‘Clicked’ Sensors for Visualizing Bio-Analytes in Action

Prof. Ankona Datta
Department of Chemical Sciences
Tata Institute of Fundamental Research
Mumbai, India

ankona@tifr.res.in

https://www.tifr.res.in/~ankona/

Please note that Ankona will give a presentation of her research center (TIFR) and on the Indian research system on April 24th (announced here).

Small molecules and ions are key players in biological regulation and signaling processes. Dynamic changes in distributions of these bio-analytes are functionally relevant and hence essential for driving life. Chemical sensors that can track small molecules and ions in living systems help us record ‘molecular motion pictures’ revealing mechanistic insights into essential life processes and pathophysiological conditions. The challenge lies in developing molecular sensors that can non-invasively report on locations of bio-analytes, their temporal distribution fluctuations, and importantly provide quantification of these fluctuations within living systems. Key to the design of molecular sensors which consist of a receptor unit and a reporter unit, are considerations of selectivity, sensitivity, and importantly reversible response to track changes in molecular distribution. Importantly, sensor design needs to incorporate modular synthetic strategies to allow routes for rapid design variations based on the functional/biological context. For example, ease of changing the reporter unit, receptor unit, or cellular targeting unit in the sensor depending on the identity of the bio-analyte to be detected and its biological address or location.1-5

Toward this aim we have leveraged modular synthetic strategies like “Click” chemistry to develop chemical sensors for live tracking and quantification of bio-analytes. In this talk I will highlight our research in design, development, and applications of fluorescent sensors for tracking proton and metal ion levels in living cells.4,5 Finally, I will touch upon our recent efforts in applying these concepts to design Raman-responsive probes for multiplexed imaging

References

1. Kahali, S.; Baisya, R.; Das, S.; Datta, A., Simultaneous Live Mapping of pH and Hydrogen Peroxide Fluctuations in Autophagic Vesicles. JACS Au 2025.

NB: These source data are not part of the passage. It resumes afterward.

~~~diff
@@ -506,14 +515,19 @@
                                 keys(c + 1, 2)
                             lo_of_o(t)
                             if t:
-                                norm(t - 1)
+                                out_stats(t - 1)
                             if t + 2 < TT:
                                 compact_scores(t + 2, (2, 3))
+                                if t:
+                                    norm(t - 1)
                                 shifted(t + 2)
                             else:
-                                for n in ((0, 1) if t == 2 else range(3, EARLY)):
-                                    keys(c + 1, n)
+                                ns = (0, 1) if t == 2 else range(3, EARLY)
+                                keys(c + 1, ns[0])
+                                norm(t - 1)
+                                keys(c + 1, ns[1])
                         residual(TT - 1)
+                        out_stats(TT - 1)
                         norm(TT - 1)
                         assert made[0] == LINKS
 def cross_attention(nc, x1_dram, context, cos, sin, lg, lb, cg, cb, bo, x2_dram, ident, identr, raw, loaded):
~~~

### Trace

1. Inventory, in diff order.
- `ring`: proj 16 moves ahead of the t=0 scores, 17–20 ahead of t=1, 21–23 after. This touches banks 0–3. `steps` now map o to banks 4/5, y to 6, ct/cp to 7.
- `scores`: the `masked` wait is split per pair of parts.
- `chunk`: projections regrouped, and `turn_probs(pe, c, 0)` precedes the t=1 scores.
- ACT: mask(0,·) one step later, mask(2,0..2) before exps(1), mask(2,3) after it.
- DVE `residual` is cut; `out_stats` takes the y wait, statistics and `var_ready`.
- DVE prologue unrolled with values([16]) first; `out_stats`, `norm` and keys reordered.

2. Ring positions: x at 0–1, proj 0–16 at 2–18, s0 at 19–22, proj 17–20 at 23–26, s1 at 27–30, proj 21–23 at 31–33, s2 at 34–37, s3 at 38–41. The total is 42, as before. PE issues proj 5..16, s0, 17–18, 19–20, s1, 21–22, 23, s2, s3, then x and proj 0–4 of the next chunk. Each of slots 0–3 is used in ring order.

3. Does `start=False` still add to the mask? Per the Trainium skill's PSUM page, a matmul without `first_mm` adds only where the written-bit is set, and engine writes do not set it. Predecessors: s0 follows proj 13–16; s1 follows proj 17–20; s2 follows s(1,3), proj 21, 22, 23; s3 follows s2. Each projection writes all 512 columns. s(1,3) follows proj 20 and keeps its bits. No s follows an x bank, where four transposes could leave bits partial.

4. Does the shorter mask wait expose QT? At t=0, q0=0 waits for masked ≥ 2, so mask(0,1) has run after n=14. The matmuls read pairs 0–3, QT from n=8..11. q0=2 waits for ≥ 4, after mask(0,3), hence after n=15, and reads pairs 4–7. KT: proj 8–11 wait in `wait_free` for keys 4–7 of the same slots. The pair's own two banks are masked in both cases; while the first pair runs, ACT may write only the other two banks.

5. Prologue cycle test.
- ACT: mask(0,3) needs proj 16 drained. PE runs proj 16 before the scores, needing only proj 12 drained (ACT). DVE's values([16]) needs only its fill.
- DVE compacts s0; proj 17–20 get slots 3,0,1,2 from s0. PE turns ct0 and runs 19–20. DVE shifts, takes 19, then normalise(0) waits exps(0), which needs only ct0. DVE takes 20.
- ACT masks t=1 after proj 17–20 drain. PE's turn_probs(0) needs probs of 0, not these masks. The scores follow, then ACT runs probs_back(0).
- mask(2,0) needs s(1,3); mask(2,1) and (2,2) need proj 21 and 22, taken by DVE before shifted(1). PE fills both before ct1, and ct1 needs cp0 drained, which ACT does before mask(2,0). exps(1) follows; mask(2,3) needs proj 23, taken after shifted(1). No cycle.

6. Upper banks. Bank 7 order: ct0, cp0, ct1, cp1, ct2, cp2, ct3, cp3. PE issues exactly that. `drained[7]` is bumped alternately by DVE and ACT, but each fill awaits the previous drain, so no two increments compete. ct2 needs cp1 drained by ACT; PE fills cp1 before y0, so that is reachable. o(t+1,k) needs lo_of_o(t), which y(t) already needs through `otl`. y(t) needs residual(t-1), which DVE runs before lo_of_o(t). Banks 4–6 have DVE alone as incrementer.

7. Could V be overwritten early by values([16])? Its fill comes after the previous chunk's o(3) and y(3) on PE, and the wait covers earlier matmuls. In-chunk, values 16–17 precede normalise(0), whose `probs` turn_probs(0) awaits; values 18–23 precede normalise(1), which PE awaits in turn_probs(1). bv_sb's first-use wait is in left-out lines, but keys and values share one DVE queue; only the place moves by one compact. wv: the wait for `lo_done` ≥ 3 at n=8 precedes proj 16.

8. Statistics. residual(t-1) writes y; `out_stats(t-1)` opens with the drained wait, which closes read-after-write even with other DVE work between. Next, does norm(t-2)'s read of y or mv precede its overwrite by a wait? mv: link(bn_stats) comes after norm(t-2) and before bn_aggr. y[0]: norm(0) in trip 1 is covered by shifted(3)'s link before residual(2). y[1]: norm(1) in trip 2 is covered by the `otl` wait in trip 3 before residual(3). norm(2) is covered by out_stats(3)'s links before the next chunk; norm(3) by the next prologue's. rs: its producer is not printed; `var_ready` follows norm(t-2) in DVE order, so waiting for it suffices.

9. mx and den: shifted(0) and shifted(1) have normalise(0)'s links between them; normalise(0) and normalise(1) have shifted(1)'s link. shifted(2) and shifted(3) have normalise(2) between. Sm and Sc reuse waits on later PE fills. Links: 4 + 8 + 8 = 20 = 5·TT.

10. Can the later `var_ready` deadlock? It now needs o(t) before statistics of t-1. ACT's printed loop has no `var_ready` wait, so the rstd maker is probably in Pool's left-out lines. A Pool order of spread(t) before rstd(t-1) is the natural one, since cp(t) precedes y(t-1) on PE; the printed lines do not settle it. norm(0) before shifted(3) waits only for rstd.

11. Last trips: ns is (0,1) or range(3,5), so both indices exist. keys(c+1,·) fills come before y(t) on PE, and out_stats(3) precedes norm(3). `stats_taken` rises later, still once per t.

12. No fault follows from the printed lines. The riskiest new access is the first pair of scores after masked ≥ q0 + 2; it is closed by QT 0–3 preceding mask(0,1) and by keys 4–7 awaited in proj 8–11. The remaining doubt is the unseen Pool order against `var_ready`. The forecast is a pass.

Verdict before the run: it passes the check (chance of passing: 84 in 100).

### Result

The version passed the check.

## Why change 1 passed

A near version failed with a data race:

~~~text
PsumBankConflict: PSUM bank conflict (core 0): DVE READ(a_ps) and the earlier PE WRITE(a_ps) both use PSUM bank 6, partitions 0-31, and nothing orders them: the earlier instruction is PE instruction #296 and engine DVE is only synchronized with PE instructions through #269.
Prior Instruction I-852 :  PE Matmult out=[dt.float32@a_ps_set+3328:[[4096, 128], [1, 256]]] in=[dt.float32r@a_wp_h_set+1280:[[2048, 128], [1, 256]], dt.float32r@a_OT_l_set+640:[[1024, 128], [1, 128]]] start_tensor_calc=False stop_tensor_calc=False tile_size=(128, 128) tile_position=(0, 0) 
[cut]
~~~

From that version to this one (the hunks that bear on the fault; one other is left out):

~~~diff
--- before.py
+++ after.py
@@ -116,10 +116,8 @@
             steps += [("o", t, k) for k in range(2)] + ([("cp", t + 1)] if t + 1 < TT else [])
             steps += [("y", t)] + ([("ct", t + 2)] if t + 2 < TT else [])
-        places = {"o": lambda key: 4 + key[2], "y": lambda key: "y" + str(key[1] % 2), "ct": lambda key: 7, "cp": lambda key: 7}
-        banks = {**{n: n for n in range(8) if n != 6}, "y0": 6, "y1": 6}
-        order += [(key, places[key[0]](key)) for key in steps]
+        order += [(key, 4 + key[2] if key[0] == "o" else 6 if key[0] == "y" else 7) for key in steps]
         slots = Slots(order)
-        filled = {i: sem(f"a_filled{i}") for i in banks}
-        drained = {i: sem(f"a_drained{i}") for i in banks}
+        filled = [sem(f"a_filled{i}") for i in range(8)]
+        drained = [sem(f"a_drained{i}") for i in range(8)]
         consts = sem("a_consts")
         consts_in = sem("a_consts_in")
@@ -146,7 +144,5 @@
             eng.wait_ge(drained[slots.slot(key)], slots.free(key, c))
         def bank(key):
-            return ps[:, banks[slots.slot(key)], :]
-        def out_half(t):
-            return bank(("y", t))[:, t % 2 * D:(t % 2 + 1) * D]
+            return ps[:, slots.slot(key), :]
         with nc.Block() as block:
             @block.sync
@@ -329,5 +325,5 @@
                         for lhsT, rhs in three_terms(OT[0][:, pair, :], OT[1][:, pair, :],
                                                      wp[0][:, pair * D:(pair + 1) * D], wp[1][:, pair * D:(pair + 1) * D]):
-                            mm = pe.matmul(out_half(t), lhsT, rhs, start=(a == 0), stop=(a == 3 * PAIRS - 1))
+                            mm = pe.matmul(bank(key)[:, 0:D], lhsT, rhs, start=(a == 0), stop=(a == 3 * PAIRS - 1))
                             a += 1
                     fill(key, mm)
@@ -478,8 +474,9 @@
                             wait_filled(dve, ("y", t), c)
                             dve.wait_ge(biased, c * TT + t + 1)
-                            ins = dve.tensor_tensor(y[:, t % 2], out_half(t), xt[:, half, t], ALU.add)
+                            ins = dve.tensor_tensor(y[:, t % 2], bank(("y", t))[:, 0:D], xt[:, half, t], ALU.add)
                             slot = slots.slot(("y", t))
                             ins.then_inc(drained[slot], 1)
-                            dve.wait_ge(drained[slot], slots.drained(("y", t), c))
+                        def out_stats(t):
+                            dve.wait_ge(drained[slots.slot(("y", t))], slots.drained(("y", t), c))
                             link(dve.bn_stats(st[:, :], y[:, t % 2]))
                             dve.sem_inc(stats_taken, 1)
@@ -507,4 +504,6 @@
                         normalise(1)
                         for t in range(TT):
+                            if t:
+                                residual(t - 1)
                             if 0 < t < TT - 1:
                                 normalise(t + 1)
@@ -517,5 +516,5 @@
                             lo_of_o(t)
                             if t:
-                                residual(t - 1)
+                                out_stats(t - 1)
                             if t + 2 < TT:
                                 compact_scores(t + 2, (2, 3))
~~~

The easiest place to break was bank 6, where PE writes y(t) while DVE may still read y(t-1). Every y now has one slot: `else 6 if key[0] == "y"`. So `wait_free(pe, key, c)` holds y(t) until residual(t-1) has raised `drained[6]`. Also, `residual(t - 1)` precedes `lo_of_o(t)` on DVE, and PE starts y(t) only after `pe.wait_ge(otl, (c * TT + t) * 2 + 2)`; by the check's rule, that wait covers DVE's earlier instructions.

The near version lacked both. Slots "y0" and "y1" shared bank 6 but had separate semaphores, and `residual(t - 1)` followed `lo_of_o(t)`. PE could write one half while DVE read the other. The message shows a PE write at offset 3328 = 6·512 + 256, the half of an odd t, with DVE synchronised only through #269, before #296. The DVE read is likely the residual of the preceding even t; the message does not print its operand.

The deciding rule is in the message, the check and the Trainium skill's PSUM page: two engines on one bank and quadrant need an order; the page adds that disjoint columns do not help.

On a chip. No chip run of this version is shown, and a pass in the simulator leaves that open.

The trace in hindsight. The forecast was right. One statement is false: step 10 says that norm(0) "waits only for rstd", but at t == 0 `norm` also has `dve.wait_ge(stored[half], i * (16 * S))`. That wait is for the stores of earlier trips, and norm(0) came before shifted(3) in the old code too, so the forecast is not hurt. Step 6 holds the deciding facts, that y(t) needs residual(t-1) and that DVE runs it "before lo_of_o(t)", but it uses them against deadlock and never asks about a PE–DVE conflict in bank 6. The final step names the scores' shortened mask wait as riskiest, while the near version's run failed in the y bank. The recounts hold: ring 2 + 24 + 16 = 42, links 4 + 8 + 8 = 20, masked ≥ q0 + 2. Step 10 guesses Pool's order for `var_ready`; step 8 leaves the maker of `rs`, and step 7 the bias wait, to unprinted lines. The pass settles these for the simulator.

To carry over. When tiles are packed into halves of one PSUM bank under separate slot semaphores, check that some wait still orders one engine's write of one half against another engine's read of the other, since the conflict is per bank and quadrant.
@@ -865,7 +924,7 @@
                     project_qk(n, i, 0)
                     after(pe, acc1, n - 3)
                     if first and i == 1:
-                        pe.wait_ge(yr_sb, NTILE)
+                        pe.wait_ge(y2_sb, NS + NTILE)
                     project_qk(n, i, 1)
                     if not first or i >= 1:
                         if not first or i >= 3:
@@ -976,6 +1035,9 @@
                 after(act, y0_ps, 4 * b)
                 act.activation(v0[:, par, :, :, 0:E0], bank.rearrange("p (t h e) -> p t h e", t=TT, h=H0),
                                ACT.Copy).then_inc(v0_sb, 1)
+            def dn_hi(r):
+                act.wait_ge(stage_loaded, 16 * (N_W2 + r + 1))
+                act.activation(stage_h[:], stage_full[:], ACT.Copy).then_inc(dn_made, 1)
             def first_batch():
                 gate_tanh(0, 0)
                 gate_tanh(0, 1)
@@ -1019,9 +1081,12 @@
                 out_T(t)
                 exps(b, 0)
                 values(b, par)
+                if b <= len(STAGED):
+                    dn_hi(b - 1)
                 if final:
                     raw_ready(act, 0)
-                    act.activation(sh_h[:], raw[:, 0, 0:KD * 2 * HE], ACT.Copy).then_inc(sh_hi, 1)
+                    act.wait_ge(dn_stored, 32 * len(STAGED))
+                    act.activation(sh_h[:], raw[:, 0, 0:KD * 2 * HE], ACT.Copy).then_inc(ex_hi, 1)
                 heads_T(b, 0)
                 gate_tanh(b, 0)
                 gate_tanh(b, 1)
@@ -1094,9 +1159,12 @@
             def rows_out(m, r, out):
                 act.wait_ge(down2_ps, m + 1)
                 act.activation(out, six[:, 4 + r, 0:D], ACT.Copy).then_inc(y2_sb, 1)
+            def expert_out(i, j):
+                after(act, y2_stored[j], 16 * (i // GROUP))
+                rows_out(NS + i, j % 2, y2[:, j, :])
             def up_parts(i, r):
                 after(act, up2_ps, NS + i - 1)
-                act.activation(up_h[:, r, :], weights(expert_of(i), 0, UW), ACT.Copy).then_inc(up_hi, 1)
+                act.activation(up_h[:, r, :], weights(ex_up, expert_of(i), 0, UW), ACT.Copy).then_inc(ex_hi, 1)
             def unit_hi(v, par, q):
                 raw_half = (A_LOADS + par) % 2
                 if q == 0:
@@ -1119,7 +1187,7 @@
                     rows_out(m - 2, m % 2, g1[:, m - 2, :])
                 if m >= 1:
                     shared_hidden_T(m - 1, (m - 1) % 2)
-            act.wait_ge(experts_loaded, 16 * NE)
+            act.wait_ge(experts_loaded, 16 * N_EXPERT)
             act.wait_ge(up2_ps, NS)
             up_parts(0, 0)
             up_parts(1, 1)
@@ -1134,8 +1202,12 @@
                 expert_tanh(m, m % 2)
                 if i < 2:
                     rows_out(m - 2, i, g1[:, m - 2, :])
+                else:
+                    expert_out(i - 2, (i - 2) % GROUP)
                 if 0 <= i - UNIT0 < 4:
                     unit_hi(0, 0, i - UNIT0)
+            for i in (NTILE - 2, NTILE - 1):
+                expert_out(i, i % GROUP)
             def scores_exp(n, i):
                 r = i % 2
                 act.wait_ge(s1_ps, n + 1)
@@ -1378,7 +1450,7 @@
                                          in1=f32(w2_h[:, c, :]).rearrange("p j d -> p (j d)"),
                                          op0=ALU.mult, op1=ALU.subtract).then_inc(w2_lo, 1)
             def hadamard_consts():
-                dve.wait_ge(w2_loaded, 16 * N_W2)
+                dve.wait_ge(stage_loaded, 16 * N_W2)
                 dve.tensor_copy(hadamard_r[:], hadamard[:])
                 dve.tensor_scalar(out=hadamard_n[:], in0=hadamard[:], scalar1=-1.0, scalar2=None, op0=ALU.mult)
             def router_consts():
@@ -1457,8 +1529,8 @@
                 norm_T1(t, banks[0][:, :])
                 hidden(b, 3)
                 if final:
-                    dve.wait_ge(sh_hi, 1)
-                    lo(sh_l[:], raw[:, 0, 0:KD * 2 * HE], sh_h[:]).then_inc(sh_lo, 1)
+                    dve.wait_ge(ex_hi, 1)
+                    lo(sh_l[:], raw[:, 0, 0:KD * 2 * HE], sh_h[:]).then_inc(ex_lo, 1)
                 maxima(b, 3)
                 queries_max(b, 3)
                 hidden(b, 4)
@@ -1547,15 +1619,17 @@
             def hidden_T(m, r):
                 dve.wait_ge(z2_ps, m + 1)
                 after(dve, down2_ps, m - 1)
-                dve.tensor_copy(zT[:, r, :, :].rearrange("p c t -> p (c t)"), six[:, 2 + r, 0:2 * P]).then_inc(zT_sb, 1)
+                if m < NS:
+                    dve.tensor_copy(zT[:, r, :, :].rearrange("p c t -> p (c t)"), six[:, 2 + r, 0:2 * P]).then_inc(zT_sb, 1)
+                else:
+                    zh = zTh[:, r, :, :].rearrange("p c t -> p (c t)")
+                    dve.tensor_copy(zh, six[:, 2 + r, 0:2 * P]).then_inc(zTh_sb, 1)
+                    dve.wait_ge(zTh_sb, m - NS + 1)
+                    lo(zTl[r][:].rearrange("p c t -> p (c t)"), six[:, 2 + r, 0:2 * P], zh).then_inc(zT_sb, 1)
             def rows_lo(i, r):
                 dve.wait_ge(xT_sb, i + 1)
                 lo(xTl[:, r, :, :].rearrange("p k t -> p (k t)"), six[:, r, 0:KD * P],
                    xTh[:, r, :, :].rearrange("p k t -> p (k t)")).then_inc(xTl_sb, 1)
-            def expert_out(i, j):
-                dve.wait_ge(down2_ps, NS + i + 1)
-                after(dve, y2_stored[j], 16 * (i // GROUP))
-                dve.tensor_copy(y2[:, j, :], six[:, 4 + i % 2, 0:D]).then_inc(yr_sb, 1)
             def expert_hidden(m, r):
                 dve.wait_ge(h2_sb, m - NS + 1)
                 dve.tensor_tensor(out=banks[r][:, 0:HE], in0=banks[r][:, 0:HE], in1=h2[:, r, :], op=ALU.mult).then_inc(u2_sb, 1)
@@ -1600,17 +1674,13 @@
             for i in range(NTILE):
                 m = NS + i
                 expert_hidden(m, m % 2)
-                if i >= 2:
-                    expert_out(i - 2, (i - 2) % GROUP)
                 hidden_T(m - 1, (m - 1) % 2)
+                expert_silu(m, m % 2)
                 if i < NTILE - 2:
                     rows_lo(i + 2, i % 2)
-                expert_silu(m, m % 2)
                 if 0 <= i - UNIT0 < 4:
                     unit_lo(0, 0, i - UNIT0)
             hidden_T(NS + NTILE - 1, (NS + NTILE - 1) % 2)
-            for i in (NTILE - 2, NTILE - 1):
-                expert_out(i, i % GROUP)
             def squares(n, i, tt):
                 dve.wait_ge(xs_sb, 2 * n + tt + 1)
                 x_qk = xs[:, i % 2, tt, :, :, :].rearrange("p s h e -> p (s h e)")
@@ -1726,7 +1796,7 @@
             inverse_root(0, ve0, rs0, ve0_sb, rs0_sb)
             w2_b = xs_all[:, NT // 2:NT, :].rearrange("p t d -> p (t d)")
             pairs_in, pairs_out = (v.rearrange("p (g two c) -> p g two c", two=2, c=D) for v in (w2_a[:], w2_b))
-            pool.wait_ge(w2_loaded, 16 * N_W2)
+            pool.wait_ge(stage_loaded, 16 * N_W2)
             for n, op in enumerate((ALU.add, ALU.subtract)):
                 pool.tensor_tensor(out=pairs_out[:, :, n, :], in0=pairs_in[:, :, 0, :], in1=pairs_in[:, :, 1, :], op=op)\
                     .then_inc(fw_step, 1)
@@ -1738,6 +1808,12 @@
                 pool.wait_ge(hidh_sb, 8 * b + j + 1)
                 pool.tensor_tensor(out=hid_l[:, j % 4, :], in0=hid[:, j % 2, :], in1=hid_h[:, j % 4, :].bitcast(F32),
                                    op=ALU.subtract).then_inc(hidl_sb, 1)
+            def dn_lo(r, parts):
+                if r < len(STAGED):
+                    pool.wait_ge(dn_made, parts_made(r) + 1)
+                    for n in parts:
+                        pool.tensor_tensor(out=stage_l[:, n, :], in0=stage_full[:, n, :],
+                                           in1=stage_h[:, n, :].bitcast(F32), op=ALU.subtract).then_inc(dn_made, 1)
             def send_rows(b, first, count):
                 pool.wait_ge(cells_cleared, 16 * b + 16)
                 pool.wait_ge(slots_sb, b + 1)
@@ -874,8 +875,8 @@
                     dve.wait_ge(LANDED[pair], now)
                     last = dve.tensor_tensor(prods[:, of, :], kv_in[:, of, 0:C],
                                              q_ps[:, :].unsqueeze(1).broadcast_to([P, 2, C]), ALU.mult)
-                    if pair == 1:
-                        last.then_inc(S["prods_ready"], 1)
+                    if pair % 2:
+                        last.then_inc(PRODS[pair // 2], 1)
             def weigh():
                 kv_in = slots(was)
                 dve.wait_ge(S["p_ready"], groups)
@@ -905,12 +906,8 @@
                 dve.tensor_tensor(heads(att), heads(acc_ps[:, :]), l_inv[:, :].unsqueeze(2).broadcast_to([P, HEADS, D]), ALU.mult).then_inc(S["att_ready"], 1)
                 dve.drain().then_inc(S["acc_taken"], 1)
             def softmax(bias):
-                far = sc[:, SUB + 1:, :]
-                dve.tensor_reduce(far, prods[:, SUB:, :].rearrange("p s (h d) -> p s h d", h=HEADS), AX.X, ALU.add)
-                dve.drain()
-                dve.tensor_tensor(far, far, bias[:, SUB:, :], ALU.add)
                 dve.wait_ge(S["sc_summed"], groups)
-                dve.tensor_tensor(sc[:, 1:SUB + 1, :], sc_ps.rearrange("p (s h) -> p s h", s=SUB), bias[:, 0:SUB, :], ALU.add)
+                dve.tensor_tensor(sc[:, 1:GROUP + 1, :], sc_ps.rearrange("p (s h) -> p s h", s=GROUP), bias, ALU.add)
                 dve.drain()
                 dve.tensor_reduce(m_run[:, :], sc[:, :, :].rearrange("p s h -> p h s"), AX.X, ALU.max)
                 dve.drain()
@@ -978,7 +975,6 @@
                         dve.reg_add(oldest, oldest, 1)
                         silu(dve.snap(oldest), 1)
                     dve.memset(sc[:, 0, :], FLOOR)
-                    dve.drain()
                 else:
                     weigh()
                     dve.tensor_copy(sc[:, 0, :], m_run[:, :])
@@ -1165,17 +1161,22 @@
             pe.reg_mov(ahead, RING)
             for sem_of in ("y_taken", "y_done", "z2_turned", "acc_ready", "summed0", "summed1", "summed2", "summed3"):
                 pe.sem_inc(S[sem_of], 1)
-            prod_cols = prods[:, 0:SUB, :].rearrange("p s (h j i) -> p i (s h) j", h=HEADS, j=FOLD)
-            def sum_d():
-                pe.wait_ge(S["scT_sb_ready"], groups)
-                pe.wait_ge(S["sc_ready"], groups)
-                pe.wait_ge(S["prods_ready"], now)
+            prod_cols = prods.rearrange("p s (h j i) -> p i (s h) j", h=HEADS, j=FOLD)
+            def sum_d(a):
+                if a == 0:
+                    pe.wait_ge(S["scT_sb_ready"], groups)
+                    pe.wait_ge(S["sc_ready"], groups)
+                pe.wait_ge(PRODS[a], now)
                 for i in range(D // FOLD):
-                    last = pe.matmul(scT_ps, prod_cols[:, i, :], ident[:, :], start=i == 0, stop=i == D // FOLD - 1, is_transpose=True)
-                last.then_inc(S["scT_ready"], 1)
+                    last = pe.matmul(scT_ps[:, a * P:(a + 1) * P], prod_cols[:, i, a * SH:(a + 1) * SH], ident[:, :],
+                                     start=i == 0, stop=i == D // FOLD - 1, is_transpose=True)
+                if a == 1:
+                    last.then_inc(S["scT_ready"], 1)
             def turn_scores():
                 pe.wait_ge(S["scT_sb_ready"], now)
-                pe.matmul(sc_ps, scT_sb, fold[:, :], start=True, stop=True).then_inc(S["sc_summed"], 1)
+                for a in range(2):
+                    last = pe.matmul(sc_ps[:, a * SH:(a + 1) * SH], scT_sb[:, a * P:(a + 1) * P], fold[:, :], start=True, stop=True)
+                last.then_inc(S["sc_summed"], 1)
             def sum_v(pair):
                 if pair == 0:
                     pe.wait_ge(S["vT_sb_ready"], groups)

2. Kundu, R.; Mondal, S.; Kapadia, A.; Banerjee, A. A.; Kucherak, O. A.; Klymchenko, A. S.; Koushika, S. P.; Venkatramani, R.; Vaidya, V. A.; Datta, A., A Cell-Permeable Fluorescent Probe Reveals Temporally Diverse PI(4,5)P2 Dynamics Evoked by Distinct GPCR Agonists in Neurons. bioRxiv 2024, 2024.06.17.599302.

3. Kundu, R.; Kumar, S.; Chandra, A.; Datta, A., Cell-Permeable Fluorescent Sensors Enable Rapid Live Cell Visualization of Plasma Membrane and Nuclear PIP3 Pools. JACS Au 2024, 4 (3), 1004-1017.

4. Kumar Das, S.; Kahali, S.; Kar, S.; Madhavan, N.; Datta, A., Naphthalimide-Based, Single-Chromophore, Emission Ratiometric Fluorescent Sensor for Tracking Intracellular pH. ChemBioChem 2024, 25 (21), e202400538.

5. Kahali, S.; Das, S. K.; Kumar, R.; Gupta, K.; Kundu, R.; Bhattacharya, B.; Nath, A.; Venkatramani, R.; Datta, A., A water-soluble, cell-permeable Mn(II) sensor enables visualization of manganese dynamics in live mammalian cells. Chemical Science 2024, 15 (28), 10753-10769.

Ankona Datta received her B.Sc. and M.Sc. degrees in chemistry from the Indian Institute of Technology, Kharagpur in 2000. She did her Ph.D. on chiral water-soluble porphyrins for catalysis and molecular recognition with Prof. John T. Groves at Princeton University (2006). After graduating from Princeton, she joined as a postdoctoral scholar in the laboratory of Prof. Ken Raymond at the University of California, Berkeley, where she worked on macromolecular MRI contrast agents. Since 2010 she is a faculty member in the Department of Chemical Sciences at the Tata Institute of Fundamental Research, India. Her current research interests are in the fields of Chemical Biology and Molecular Imaging.